Algo en el tono de voz de Jordan impulsó a Vicary a levantar la vista para mirarle vivamente. ¿Qué parte no era la verdad?

– ¿Le importa que le haga un par de preguntas ahora? -dijo.

– Me parece que tiene usted derecho a preguntarme lo que guste, con o sin mi permiso.

– Distinta escena, distinta razón para las preguntas.

– Adelante.

– ¿La amaba?

– ¿La ha visto usted alguna vez?

Vicary se dio cuenta de que no la había visto en persona, sólo en las fotografías del servicio de vigilancia.
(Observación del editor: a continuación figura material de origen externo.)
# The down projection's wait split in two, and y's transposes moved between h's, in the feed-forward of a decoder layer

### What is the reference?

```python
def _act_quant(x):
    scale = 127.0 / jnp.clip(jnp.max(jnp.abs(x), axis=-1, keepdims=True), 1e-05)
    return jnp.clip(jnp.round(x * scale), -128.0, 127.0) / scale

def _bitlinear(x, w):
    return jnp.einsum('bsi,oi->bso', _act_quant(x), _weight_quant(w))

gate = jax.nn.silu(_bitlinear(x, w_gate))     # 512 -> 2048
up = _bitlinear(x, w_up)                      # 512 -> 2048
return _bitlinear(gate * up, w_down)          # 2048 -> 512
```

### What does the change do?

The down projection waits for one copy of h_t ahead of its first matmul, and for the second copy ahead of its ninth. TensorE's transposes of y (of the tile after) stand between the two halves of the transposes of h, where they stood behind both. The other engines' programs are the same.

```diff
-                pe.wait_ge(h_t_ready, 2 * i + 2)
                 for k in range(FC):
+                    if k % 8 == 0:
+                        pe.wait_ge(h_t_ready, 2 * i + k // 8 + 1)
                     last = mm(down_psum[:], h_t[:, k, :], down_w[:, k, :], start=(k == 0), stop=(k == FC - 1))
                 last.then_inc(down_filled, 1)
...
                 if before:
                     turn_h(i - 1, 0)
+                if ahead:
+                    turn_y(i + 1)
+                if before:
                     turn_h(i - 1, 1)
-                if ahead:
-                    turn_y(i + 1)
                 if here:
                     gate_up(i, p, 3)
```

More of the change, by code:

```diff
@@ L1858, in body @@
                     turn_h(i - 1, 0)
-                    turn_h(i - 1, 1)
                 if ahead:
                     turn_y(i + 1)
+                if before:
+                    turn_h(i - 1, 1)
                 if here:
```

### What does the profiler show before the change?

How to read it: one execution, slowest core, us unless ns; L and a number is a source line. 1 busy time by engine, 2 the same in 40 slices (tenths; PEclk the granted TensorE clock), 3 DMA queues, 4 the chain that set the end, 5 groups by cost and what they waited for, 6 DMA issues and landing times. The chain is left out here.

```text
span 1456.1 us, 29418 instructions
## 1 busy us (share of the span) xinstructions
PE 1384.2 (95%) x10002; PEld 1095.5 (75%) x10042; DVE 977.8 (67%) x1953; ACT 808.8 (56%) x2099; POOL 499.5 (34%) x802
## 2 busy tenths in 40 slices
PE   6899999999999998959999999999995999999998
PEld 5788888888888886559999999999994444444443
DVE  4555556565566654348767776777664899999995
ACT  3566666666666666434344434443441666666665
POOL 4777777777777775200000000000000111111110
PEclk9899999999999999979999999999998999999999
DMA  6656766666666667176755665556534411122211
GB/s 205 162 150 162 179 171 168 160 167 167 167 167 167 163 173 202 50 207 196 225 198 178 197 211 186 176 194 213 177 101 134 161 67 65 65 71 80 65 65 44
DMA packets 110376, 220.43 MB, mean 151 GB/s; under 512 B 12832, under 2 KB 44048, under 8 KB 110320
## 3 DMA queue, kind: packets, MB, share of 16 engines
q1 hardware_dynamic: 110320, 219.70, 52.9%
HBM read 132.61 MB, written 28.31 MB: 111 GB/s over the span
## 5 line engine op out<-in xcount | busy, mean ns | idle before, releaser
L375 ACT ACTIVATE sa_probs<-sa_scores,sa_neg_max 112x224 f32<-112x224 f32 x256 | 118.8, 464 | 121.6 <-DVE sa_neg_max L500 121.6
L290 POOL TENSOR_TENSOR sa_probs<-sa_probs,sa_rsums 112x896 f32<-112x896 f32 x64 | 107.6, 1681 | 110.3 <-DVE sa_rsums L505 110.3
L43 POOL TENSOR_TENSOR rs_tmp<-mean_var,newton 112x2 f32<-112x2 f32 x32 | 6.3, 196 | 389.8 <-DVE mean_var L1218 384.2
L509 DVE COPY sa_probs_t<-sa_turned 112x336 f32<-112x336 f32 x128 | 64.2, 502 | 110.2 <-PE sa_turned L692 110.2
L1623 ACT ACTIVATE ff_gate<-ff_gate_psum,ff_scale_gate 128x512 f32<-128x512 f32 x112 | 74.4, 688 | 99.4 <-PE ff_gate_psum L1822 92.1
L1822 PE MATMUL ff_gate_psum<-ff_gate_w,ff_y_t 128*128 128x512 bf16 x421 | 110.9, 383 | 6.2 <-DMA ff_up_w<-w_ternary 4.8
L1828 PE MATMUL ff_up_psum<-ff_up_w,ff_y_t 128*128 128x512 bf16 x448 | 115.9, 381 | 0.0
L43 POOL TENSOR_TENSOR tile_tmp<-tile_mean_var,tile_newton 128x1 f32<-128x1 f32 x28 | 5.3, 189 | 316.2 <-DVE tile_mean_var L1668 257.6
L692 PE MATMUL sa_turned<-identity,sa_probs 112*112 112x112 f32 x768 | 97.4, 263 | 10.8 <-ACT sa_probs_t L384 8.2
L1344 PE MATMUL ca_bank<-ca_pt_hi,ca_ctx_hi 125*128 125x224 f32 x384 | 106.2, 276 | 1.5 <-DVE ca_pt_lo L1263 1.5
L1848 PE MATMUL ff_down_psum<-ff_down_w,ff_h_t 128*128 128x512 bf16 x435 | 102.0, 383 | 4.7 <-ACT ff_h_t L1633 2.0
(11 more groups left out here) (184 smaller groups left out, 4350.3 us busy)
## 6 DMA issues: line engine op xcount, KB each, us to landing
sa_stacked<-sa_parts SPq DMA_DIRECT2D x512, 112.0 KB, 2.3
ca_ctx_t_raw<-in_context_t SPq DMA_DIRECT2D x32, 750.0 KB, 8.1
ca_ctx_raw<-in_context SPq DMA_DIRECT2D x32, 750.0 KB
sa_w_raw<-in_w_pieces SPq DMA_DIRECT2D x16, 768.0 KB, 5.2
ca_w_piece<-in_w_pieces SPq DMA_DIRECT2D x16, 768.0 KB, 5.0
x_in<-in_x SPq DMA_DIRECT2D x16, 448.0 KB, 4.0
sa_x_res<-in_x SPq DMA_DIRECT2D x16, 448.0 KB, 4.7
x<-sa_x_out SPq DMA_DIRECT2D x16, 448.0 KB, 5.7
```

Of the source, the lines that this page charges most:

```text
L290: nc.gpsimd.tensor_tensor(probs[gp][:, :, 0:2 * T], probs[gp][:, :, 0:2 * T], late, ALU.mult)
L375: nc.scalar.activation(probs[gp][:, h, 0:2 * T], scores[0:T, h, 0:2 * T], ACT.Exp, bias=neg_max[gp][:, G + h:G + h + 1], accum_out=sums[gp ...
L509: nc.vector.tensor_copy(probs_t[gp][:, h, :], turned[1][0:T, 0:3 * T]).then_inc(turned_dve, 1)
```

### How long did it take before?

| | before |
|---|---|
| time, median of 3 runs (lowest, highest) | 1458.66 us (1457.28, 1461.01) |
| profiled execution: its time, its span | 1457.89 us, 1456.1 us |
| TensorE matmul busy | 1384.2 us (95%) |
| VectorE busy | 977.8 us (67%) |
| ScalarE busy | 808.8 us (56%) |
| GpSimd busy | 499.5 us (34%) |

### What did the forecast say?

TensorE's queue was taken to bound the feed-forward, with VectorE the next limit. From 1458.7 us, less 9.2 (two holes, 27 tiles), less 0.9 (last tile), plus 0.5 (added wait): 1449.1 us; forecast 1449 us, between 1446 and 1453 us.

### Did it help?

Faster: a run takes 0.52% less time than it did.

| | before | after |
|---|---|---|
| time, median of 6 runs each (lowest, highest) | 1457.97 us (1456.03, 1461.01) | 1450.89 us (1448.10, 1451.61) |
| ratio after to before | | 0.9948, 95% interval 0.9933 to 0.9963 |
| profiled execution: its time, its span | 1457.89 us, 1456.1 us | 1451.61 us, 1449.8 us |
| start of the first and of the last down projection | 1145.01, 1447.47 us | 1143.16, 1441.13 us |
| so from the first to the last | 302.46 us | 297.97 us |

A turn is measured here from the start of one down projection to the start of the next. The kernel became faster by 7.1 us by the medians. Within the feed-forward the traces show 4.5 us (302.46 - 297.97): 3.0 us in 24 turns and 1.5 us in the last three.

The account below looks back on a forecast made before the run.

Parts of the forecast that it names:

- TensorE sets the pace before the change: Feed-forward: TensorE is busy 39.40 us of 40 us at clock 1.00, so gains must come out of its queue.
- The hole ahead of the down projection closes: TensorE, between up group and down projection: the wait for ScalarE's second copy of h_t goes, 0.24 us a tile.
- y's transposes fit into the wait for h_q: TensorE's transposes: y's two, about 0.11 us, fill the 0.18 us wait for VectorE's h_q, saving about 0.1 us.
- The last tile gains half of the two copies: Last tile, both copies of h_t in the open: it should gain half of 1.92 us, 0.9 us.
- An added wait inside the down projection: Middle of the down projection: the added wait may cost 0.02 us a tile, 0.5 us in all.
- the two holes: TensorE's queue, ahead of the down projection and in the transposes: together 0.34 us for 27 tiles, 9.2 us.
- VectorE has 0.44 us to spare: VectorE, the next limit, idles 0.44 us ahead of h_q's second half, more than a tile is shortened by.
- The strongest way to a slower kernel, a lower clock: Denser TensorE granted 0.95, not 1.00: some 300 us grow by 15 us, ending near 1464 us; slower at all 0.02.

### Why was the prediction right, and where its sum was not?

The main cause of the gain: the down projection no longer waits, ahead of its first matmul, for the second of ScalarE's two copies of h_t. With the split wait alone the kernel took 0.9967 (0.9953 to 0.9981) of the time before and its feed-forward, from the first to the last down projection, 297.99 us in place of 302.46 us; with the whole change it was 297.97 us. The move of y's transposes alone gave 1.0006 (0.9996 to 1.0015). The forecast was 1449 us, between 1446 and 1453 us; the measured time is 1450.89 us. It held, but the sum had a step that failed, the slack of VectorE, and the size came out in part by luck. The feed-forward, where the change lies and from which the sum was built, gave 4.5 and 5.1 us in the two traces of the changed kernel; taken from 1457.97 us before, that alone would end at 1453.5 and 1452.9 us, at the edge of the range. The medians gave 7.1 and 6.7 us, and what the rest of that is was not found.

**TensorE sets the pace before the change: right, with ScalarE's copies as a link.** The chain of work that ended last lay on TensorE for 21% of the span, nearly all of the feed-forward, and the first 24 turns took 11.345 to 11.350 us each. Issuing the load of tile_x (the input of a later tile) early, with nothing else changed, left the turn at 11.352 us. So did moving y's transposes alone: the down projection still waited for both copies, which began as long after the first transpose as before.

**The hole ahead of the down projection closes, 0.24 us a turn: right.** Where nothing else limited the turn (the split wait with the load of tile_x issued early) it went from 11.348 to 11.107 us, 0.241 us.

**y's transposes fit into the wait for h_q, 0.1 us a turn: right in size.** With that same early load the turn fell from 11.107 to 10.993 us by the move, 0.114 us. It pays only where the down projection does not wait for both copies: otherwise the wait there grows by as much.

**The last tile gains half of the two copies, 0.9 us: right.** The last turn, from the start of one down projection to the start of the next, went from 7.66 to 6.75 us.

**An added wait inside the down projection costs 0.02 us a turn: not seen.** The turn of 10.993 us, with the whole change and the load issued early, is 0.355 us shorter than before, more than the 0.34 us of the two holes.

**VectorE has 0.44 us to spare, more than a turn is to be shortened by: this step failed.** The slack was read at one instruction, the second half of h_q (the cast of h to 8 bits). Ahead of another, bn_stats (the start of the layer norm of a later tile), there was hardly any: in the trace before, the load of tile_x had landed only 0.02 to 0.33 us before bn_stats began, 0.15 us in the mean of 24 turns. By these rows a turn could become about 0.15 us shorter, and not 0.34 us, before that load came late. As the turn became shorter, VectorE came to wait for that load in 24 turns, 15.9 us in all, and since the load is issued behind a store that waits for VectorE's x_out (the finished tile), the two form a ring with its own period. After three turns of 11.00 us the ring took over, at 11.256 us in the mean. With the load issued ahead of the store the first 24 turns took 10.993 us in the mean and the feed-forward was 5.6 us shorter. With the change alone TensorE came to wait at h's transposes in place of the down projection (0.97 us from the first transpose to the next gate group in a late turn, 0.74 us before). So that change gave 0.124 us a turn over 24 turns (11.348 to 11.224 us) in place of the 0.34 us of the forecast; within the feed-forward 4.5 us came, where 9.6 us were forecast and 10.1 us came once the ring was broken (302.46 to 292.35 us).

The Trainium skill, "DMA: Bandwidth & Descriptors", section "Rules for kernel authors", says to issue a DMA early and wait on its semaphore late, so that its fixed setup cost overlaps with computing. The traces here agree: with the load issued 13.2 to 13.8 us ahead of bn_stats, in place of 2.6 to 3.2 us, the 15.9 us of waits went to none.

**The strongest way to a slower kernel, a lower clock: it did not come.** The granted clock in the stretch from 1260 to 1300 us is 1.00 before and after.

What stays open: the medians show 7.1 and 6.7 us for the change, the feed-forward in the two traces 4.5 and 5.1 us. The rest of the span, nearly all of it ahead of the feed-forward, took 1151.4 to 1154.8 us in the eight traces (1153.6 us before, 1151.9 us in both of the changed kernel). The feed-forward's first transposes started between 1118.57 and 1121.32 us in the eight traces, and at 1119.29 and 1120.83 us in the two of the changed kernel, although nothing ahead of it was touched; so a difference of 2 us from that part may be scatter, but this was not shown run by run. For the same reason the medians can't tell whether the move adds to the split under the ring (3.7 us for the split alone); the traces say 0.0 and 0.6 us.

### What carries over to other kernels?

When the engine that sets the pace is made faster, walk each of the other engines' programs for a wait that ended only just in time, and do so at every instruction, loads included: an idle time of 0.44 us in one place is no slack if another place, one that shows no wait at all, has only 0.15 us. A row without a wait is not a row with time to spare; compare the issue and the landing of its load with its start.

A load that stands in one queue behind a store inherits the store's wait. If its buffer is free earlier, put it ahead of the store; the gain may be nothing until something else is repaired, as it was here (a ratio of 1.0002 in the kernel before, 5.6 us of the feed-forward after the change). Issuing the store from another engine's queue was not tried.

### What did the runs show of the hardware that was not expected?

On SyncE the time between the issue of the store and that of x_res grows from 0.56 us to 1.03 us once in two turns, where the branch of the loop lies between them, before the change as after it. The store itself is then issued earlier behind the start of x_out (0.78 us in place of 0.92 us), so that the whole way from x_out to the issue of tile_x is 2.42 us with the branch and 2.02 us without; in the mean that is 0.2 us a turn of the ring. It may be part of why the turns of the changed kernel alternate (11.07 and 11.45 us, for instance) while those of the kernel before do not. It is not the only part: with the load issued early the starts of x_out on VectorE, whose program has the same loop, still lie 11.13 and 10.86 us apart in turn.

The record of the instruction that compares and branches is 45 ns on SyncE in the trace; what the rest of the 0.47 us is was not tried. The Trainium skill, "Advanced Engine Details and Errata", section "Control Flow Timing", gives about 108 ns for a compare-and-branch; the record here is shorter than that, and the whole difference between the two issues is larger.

– Sí, la amaba. Era hermosa, era inteligente, era encantadora y, evidentemente, era una actriz de un talento increíble. Y, lo crea o no, pensé que hubiera sido una buena madre para mi hijo.

– ¿Todavía la quiere?

Jordan miró para otro lado.

– Quiero a la persona que creí que era. No a la mujer que me dice que es. Una parte de mí casi está llegando a pensar que todo esto es una especie de broma. De modo que supongo que usted y yo tenemos una cosa en común.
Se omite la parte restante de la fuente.